It's impossible to get beyond Luca Turin's description of Y as stockings swishing together...

With an uptight feel like green nylons, this vintage old timer comes across as rather haughty at first - not exactly a Blue Stocking but a slightly less conventional green one; it's still someone you might suspect of having control issues though... Gradually, the frigid green floral does let go a bit and a warm russet chypre comes through.

Jean Amic's Y is one of the best green fragrances ever. It completely lacks the kind of synthetic harshness that often spoils the genre. The keynote green effect lasts much longer on the back of the hand than it does on the body, and as with many classic chypres, Y can be worn unisex.


17th February, 2018 (last edited: 28th February, 2018)

Clair de Musc by Serge Lutens

A pretty floral accord and a big bunch of laundry musks.
Better than White Musk by the Body Shop, but at more than twice the price it ought to be. Still unpleasantly chemical though.

10th February, 2018

Calandre by Paco Rabanne

Pale creamy pink flowers on a discrete dark chypre, a texture like varnished wood with a light dusting of powder, a little pollen, a total absence of sweetness ; this minimalist forest green floral is a late sixties essay of female power. A formal scent, it seems to demand sharp tailoring and to have a special affinity for the scratchy old fashioned worsteds of its era. Anyone who smells their office manager wearing this should be in no doubt that she means business.

06th February, 2018

Queen of Hearts by Queen Latifah

Jam rolypoly oriental. Smells like budget Jeux de peau with more red fruits and more razzamatazz.

29th December, 2017 (last edited: 09th February, 2018)

Activist by Body Shop

Cheap, sweet and with monster duration. It actually gets better with time - if you can put up with smelling like apple pie that is.

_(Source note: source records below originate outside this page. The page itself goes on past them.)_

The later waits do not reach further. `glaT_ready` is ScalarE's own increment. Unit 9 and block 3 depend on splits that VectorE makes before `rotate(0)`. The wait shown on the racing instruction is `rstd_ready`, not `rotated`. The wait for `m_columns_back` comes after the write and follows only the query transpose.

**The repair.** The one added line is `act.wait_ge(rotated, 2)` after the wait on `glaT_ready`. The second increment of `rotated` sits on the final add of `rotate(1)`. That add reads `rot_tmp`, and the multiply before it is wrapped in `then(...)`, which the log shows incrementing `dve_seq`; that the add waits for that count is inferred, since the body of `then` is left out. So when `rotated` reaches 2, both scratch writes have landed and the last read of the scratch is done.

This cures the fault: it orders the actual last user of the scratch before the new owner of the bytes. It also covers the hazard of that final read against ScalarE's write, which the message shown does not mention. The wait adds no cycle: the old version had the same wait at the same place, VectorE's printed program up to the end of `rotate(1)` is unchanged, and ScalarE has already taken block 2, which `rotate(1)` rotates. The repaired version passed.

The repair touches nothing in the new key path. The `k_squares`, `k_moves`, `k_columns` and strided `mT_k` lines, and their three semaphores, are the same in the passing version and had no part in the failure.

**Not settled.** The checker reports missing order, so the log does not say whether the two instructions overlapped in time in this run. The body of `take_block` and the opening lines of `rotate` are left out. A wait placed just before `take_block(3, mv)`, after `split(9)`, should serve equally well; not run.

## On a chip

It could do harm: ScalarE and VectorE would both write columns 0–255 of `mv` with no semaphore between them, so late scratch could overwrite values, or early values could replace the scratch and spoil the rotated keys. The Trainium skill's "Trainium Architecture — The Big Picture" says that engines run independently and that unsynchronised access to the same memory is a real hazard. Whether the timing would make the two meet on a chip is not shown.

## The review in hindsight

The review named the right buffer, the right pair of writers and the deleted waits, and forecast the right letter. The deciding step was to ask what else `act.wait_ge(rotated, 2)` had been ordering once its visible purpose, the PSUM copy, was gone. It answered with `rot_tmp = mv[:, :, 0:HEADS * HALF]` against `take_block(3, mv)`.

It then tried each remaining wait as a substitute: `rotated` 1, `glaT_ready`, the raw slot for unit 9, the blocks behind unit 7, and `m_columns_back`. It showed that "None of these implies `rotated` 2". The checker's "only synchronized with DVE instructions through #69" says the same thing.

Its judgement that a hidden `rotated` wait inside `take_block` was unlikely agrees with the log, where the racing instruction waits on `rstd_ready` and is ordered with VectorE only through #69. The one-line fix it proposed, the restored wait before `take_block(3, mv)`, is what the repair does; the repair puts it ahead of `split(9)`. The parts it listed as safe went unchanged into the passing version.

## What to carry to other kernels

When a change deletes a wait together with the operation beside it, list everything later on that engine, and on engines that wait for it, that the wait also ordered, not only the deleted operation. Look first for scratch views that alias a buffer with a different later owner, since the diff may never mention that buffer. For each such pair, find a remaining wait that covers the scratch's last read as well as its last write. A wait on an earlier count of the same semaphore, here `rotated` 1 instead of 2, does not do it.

Activist is about as radical as voting Liberal Democrat, whereas Caron's L'Anarchiste - a sort of spicy Bond villain Jaws version is more like the real deal.

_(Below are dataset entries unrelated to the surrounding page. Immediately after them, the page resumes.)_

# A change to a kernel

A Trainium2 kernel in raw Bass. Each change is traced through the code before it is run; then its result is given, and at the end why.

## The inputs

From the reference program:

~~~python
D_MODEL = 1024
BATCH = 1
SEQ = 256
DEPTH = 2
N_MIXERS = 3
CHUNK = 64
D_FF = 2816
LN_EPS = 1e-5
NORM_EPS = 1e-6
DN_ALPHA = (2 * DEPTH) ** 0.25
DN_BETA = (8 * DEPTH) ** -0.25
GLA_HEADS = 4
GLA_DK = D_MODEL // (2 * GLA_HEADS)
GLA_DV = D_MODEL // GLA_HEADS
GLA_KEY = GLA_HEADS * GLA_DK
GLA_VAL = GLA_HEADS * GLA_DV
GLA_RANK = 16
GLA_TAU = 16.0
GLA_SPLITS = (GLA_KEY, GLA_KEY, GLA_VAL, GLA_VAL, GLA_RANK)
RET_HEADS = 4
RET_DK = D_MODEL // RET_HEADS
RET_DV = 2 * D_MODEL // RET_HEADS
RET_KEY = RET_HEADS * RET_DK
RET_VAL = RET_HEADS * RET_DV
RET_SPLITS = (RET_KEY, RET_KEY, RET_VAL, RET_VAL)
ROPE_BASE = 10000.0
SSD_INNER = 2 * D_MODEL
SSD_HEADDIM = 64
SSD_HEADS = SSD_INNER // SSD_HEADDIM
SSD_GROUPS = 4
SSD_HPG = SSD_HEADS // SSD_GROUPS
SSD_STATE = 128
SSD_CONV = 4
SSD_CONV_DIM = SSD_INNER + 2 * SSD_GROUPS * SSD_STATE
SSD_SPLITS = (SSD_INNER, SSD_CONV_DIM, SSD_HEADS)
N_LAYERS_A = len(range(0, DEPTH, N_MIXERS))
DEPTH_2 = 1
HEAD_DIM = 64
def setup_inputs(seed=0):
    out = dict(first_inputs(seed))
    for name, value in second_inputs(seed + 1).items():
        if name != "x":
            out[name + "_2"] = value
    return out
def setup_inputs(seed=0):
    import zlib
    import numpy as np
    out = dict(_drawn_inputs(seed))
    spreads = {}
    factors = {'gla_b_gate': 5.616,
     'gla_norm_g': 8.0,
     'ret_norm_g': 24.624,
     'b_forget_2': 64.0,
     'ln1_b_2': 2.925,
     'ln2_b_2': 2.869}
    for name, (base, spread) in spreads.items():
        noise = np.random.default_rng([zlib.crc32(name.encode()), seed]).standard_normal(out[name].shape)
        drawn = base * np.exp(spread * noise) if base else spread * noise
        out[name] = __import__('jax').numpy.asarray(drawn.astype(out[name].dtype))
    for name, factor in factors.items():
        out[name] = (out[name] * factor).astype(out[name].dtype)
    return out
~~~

28th December, 2017 (last edited: 05th January, 2018)

Youth Dew by Estée Lauder

I look forward to winter, not for the rain and the cold and the miserably cut off days, but for the chance to dig down to the bottom of my wardrobe and bring out some thick, resinous, spicy oriental; a rich, full bodied composition that would be too heavy and stifling in the heat of July but makes an ideal comfort blanket in January. And among them, one of the stand outs must be Youth-Dew.

It's an amber composite of pale sweet powder, sour-dry orangey resins, and cinnamon. At first there is a nuance of white floral, but that soon fades and incense comes through to back up a cold black spice that adds bite to the cinnamon. Later, a peculiar waxy note emerges, resembling the one that can be found in some 1920's aldehydics - which may show that Lauder haven't messed with the original formula too much. Finally a white musk down at the bottom suggests they may have tweaked it after all...

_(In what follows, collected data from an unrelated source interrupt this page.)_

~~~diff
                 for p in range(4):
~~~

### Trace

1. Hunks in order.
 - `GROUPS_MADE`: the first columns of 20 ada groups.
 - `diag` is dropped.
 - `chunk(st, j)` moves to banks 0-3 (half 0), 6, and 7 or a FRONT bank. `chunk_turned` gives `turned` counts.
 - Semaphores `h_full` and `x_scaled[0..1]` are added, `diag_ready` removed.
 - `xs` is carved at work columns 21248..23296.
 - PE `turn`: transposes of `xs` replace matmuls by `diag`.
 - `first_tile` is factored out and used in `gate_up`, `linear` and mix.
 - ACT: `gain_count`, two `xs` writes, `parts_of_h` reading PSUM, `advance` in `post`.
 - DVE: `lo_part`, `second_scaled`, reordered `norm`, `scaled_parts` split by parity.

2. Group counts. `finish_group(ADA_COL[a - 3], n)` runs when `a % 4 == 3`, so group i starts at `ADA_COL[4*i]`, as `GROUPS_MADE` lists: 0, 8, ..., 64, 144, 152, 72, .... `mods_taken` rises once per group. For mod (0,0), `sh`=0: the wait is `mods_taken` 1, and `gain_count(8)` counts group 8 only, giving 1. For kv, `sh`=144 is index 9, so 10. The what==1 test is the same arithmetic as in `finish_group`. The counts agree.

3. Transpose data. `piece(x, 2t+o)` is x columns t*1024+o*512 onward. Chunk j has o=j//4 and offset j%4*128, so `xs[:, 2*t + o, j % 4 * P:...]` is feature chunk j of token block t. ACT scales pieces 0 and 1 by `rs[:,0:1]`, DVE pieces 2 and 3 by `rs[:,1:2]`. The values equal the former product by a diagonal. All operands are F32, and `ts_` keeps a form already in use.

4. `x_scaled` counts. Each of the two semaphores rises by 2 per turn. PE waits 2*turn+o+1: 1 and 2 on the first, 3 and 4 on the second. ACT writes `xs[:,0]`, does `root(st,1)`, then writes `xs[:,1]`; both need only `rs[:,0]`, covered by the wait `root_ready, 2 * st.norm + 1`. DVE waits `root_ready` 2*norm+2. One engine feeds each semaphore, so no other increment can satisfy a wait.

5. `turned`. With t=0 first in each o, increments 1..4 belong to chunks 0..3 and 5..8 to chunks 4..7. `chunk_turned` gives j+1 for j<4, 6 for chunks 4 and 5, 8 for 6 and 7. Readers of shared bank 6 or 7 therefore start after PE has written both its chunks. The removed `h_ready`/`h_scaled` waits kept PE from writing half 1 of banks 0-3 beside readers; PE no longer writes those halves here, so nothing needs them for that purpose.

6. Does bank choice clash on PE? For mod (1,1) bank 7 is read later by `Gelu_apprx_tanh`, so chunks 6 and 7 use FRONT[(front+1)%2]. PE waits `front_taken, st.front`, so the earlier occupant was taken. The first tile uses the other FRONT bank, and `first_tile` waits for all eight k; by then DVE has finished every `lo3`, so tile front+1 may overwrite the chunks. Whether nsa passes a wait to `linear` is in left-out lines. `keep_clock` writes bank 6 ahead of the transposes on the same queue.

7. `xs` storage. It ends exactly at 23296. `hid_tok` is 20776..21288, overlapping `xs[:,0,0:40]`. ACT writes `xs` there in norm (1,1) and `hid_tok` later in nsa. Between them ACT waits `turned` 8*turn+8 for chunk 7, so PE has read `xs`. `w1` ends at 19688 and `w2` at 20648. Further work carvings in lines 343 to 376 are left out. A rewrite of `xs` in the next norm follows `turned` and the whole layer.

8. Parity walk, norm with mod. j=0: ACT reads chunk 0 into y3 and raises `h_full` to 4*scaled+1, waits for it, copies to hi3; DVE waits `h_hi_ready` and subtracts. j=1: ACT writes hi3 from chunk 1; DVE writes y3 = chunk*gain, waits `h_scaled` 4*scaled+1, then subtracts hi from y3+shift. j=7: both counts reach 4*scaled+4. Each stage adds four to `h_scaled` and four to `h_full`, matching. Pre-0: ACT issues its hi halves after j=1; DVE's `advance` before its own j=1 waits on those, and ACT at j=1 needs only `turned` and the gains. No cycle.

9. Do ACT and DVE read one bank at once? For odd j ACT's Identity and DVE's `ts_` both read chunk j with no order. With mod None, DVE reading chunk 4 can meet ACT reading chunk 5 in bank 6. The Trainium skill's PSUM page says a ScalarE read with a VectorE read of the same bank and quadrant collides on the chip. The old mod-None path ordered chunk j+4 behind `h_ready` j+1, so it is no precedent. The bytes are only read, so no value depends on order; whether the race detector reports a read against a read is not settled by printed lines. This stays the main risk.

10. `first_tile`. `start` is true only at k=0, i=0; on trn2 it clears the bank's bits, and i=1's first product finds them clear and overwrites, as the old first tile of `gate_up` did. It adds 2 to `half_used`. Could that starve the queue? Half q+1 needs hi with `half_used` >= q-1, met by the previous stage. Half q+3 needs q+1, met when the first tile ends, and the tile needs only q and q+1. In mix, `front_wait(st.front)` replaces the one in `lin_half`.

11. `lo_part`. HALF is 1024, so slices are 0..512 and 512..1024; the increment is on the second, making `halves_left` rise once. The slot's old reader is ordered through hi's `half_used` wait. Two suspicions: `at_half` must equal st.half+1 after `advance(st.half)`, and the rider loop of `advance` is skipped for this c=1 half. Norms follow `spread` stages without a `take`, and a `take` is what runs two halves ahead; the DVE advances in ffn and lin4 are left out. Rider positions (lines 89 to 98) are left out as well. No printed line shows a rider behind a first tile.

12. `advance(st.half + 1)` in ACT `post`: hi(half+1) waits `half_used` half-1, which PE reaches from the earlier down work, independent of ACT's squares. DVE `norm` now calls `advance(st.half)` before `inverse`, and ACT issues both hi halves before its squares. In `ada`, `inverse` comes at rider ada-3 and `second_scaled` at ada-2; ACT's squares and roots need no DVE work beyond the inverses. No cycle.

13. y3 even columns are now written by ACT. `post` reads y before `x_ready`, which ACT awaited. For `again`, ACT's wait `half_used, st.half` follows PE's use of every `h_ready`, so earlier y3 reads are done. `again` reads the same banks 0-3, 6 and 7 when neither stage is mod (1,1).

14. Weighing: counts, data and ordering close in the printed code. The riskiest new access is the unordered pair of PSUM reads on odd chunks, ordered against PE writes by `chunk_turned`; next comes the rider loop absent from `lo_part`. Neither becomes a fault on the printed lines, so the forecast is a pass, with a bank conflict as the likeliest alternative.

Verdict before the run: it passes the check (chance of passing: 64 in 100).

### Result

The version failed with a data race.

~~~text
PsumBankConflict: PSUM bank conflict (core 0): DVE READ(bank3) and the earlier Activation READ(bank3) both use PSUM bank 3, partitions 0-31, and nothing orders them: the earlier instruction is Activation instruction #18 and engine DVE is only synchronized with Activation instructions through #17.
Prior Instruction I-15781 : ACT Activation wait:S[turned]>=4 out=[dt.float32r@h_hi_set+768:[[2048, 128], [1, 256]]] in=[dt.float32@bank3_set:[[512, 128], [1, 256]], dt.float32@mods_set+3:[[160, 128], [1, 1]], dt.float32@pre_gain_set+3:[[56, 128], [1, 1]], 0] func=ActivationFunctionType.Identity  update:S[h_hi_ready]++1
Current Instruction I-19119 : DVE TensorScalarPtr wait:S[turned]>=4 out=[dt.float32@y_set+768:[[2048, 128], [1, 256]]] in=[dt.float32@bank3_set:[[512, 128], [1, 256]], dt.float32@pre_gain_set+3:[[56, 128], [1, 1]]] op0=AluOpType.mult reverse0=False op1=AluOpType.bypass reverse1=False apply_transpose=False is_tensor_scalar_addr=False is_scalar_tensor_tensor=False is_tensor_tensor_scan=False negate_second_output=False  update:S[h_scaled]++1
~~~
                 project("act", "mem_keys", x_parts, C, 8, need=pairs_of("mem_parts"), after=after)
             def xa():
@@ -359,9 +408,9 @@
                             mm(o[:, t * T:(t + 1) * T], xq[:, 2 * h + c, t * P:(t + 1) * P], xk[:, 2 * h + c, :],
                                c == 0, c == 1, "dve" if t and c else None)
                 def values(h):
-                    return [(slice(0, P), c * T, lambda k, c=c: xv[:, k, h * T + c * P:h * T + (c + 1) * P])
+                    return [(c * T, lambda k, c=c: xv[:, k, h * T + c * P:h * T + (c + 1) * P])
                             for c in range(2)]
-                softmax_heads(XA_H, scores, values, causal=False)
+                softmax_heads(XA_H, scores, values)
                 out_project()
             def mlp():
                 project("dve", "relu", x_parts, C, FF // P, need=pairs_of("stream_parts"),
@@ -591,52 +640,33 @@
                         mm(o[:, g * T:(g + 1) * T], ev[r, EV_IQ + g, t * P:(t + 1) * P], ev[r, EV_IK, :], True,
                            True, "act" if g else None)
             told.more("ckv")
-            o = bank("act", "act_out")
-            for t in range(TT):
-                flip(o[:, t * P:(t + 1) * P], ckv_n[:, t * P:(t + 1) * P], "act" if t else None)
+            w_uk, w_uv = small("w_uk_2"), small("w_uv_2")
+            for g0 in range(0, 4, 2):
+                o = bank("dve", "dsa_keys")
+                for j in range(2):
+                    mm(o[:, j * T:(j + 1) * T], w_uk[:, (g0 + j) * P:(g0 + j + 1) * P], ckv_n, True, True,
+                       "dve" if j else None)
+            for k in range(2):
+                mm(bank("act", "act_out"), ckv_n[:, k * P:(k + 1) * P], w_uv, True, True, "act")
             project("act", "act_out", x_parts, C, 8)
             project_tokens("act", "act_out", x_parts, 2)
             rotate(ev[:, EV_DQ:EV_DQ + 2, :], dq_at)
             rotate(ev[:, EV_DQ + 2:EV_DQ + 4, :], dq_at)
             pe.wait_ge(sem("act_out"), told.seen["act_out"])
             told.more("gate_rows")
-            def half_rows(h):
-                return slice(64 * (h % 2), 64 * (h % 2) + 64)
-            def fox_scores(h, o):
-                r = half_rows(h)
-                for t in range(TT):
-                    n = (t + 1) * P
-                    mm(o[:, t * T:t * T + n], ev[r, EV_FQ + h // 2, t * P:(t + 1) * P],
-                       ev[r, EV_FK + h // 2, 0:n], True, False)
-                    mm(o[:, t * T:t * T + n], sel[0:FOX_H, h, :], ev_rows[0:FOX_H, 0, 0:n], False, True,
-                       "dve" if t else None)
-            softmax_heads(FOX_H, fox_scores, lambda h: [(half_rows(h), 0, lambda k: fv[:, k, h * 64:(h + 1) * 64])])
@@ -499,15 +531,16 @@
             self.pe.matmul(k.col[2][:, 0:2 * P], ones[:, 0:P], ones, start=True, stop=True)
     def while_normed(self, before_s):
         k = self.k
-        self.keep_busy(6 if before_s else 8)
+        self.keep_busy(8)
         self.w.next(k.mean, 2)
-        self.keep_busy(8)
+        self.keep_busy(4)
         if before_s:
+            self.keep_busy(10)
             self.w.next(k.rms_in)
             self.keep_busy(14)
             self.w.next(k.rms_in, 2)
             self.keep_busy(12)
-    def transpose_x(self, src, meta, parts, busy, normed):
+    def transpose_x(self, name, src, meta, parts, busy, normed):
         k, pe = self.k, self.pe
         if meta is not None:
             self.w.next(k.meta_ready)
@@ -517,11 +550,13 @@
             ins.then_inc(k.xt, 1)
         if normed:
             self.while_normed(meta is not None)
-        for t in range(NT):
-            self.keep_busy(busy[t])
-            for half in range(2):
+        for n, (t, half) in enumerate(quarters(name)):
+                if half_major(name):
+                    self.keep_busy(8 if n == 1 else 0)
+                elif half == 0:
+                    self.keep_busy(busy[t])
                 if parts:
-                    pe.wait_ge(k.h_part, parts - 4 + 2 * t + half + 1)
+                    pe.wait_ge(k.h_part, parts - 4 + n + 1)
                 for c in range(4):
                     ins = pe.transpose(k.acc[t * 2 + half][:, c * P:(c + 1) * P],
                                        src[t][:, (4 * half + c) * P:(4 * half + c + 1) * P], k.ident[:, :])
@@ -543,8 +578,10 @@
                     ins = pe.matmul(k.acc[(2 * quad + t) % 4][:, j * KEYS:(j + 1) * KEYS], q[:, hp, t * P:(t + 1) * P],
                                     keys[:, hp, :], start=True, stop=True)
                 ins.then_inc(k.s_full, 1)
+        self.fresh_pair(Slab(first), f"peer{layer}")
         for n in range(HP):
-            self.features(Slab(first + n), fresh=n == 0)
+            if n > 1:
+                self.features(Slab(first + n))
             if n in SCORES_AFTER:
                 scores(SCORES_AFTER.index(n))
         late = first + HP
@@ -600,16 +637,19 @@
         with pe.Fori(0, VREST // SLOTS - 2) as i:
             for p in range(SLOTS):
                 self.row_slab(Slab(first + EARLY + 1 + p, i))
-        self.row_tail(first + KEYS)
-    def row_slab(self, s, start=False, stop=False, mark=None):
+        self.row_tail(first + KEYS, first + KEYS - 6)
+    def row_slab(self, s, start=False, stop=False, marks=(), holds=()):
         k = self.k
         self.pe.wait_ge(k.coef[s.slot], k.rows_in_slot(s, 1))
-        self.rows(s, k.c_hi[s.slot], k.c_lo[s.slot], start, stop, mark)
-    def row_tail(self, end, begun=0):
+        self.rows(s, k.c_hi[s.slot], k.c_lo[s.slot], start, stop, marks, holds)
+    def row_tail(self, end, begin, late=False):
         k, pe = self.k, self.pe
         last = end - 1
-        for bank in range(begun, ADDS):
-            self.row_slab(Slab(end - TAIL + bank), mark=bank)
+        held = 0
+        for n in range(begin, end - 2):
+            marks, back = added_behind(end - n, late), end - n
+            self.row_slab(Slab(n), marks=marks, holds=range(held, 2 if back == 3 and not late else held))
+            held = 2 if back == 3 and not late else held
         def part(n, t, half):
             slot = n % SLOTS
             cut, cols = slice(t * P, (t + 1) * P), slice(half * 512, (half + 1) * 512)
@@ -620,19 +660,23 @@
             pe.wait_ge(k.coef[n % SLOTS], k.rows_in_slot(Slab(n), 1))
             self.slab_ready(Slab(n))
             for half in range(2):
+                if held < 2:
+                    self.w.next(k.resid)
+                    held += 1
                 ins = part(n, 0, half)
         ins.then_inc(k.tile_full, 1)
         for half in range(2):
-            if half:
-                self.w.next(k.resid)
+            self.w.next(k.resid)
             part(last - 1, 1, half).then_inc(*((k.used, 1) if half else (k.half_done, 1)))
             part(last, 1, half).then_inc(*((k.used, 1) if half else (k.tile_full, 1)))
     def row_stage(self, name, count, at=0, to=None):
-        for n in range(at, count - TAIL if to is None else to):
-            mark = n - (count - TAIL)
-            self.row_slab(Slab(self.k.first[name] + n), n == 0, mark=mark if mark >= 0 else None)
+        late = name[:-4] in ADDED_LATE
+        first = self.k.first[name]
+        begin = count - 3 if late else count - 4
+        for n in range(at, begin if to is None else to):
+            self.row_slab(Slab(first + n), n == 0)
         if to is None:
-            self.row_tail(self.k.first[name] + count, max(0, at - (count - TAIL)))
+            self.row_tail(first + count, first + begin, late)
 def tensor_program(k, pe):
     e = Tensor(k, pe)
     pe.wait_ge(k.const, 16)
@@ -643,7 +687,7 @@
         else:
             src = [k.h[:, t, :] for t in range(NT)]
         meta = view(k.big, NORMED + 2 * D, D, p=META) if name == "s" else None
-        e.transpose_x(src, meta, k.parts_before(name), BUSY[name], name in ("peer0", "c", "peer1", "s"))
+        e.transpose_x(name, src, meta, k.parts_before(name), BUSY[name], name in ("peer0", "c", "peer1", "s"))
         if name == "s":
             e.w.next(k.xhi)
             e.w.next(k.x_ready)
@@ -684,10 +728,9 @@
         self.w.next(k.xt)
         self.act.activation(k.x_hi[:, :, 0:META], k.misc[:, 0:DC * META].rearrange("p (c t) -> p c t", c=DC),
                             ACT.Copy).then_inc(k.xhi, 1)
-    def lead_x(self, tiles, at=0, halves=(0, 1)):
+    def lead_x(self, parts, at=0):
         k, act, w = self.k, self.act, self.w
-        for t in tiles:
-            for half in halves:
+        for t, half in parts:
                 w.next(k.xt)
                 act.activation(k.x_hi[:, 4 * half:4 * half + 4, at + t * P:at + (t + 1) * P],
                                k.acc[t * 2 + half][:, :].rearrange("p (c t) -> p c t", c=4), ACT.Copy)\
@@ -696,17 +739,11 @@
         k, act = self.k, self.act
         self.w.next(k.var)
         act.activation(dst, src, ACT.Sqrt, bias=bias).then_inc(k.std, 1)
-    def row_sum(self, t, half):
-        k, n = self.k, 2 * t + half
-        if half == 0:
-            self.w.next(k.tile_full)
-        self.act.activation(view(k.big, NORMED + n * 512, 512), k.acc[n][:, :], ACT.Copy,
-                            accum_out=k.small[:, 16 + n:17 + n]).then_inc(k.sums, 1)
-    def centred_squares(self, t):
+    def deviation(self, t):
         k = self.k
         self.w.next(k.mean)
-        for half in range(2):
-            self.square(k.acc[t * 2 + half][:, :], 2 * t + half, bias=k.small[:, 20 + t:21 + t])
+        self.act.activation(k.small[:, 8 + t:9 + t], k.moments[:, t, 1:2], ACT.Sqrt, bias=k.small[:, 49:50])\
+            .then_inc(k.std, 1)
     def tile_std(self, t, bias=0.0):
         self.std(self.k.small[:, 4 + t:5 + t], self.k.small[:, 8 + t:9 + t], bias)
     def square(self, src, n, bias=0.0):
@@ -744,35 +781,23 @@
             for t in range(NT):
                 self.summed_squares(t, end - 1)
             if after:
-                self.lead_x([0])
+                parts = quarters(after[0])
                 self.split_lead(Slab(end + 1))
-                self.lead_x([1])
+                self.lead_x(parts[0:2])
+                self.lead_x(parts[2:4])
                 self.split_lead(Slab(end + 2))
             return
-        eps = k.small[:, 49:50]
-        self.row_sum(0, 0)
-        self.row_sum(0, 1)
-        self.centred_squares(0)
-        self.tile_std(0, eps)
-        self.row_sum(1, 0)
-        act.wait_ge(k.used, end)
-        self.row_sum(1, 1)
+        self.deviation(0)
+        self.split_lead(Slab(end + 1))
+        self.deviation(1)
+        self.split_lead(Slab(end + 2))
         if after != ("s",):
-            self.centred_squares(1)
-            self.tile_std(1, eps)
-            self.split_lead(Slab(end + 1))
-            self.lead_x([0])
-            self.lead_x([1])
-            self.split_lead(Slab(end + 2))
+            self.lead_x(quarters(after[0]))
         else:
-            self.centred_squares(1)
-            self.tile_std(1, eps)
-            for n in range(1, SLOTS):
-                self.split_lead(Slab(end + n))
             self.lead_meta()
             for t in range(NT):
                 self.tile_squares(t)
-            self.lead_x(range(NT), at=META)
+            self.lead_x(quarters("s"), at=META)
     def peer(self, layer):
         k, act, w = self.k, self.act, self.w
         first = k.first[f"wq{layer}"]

It's a bit pointless to speak of a traditional head and base structure to Youth-Dew, there isn't much to separate one from the other, it's mostly one long flow of balsamics, powder and spice, and what makes this stolid profile a success is the contrast set up by the two opposing chords of sweet powder and dry resin. They create an internal tension which is then supported by a secondary contrast between the sweet cinnamon and the cold black spice & incense. This allows Youth-Dew to continue in the same vein for hours without becoming dull or boring; it all depends on striking - and then maintaining - the right balance, and perfumer Josephine Catapano has got it spot on in this, her chef d'oeuvre.

This sub-genre of oriental - the spicy resinous amber, first appeared in the guise of Tabu by Dana. Now that a decent formulation of Tabu is a collectors item, it's fair to say that Youth-Dew has become the de-facto grandmother of the lineage. There are two reasons why Youth-Dew has acceded to this status: firstly, Estée Lauder still produce a good formulation of Youth-Dew, and it's available everywhere, and the second reason is that the perfume has benefitted from the way our olfactory tastes have changed since it was released in 1953. Today, it feels not so much like an antiquated feminine but more like a gender-neutral spicy oriental in the manner of Serge Lutens' Arabie or the resinous balsamics of Comme des Garçons Parfum. The similarity between Y-D and these two is palpable.

Because of its age (sixty four this year) Youth-Dew may not be so popular any more - it's not on the cutting edge of fashion after all, but this sweet and comfy feelgood fume could still be worn by anyone looking for an alternative to the Shalimar style oriental.

Youth-Dew the veritable old timer is like a camel coat - a timeless classic. It deserves to be known better.

21st December, 2017

Elements by Hugo Boss

The elements of this pinched woody masculine are clearly féminité and bois.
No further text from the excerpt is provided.